= Largo (Americana album) =

American musical project

Largo is an Americana music project and album produced by Rick Chertoff and Rob Hyman and released by Polygram in 1998. It was co-written by them with Eric Bazilian and David Forman. The title is taken from the second movement of Antonín Dvořák's New World Symphony, and the project is considered "loosely inspired" by the symphony. The album has several interpretations of Dvorak's piece, performed by musicians such as The Chieftains and Garth Hudson.
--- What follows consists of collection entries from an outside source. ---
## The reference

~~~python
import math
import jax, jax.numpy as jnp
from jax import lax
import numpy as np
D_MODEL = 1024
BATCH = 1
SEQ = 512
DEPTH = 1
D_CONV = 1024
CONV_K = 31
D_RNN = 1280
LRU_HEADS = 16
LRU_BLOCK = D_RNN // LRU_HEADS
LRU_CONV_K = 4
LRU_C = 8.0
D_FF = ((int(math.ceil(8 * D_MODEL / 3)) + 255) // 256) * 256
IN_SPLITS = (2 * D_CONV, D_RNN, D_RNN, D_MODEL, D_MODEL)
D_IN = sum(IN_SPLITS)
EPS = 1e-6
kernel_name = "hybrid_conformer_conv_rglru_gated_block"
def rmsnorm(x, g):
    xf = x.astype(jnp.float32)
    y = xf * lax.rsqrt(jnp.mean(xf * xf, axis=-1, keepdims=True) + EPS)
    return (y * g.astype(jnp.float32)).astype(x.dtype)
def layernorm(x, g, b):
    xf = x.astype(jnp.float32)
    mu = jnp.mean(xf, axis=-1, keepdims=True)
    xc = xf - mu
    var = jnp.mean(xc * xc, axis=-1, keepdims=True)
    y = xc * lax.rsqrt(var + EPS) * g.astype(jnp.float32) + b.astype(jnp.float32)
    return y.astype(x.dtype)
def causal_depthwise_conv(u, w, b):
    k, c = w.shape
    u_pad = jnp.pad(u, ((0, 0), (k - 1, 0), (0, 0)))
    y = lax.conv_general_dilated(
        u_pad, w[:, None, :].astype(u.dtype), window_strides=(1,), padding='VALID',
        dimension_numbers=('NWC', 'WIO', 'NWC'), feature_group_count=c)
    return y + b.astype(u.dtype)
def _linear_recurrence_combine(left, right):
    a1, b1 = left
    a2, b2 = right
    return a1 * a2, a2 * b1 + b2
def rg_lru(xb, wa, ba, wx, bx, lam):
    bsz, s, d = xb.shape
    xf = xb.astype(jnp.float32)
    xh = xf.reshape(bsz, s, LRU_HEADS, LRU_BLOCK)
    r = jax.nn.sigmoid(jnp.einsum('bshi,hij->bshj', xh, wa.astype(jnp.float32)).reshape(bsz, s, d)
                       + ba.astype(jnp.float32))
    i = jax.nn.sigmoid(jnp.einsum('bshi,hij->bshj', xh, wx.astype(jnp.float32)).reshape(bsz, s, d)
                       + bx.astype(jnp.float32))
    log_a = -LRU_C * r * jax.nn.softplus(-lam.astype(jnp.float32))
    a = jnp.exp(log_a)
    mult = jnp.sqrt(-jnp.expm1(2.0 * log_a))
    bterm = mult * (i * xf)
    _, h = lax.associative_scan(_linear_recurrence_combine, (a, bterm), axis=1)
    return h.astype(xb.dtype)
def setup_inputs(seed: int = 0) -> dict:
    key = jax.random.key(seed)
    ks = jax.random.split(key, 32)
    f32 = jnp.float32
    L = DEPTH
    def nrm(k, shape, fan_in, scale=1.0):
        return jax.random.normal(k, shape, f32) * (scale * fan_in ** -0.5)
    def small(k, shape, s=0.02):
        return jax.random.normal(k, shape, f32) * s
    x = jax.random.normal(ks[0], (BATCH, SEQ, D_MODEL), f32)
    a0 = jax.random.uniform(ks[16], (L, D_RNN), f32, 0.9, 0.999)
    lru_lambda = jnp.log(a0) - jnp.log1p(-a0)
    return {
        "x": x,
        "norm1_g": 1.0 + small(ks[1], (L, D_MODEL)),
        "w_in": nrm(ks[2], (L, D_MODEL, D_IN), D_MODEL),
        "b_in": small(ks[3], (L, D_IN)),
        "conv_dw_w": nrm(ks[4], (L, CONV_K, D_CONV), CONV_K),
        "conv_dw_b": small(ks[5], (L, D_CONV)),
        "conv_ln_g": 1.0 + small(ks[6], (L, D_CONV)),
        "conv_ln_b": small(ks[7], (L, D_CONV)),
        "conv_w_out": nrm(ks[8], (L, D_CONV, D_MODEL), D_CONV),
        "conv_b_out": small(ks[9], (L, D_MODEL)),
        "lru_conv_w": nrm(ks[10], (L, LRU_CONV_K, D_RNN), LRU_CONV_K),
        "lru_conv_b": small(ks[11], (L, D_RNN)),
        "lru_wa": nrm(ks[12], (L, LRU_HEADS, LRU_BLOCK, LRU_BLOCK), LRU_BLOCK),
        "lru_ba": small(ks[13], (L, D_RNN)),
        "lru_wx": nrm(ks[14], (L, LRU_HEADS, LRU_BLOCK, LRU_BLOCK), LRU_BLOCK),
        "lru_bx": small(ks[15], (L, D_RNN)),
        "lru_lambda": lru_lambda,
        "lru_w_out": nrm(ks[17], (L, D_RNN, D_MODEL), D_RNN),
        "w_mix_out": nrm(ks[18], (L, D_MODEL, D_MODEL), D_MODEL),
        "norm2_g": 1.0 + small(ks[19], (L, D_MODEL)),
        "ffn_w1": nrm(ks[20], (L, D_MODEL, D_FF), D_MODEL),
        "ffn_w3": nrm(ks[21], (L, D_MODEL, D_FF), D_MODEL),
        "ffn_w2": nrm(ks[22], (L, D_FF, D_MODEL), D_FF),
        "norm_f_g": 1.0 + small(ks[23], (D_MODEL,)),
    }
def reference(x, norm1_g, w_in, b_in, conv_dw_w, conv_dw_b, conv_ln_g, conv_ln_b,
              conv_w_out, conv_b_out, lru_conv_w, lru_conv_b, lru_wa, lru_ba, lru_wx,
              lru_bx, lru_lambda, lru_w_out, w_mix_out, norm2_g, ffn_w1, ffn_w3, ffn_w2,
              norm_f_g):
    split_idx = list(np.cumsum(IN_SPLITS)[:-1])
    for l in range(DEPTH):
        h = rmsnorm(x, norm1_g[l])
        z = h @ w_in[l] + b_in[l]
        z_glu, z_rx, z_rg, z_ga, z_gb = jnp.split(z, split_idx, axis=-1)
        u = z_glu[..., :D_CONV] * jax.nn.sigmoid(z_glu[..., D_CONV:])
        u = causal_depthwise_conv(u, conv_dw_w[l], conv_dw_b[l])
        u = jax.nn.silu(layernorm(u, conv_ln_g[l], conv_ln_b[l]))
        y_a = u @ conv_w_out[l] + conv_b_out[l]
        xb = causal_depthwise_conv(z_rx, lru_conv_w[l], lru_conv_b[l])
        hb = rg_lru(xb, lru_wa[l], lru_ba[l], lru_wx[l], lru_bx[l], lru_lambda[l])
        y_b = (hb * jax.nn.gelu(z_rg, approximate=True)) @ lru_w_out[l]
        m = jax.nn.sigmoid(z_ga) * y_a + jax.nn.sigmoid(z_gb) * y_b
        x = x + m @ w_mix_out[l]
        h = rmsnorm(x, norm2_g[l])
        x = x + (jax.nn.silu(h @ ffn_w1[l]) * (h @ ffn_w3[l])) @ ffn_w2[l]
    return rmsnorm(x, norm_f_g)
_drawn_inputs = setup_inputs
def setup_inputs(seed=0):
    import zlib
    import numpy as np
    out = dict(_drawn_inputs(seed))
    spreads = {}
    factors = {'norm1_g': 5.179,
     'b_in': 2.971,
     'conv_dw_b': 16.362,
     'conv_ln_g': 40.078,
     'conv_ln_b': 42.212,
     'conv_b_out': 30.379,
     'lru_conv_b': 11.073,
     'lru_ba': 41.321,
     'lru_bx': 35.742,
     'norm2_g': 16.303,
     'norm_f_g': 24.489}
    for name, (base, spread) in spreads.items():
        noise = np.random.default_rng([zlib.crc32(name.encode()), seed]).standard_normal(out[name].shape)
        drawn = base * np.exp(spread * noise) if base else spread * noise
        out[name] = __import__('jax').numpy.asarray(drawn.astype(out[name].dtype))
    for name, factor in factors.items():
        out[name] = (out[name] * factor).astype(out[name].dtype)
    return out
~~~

Members of the rock groups The Band (Levon Helm and Garth Hudson) and The Hooters (Rob Hyman and Eric Bazilian) were involved in the project, although not necessarily performing on the same tracks.

Songs include:
- "Freedom Ride", sung by Taj Mahal
- "Gimme a Stone", sung by Levon Helm and David Forman
- "White Man's Melody", sung by Cyndi Lauper
- "An Uncommon Love", sung by Joan Osborne with Carole King (and co-written by King)
- "Hand in Mine", sung by Rob Hyman and Joan Osborne
- "Disorient Express", sung by David Forman
- "Medallion" sung by Willie Nile

Although the album's commercial performance was unremarkable, there has been an attempt to create a stage performance of the music. Roger Daltrey has performed live versions of "Freedom Ride" and "Gimme a Stone" and publicly lauded the album, several of its performers, and encouraged audience members to seek out and purchase it.

Gimme a Stone was also covered by Little Feat on their 2000 album Chinese Work Songs with a guest appearance from Bela Fleck on banjo. It was notable for being the only occasion when their original drummer Richie Hayward sang the lead vocal.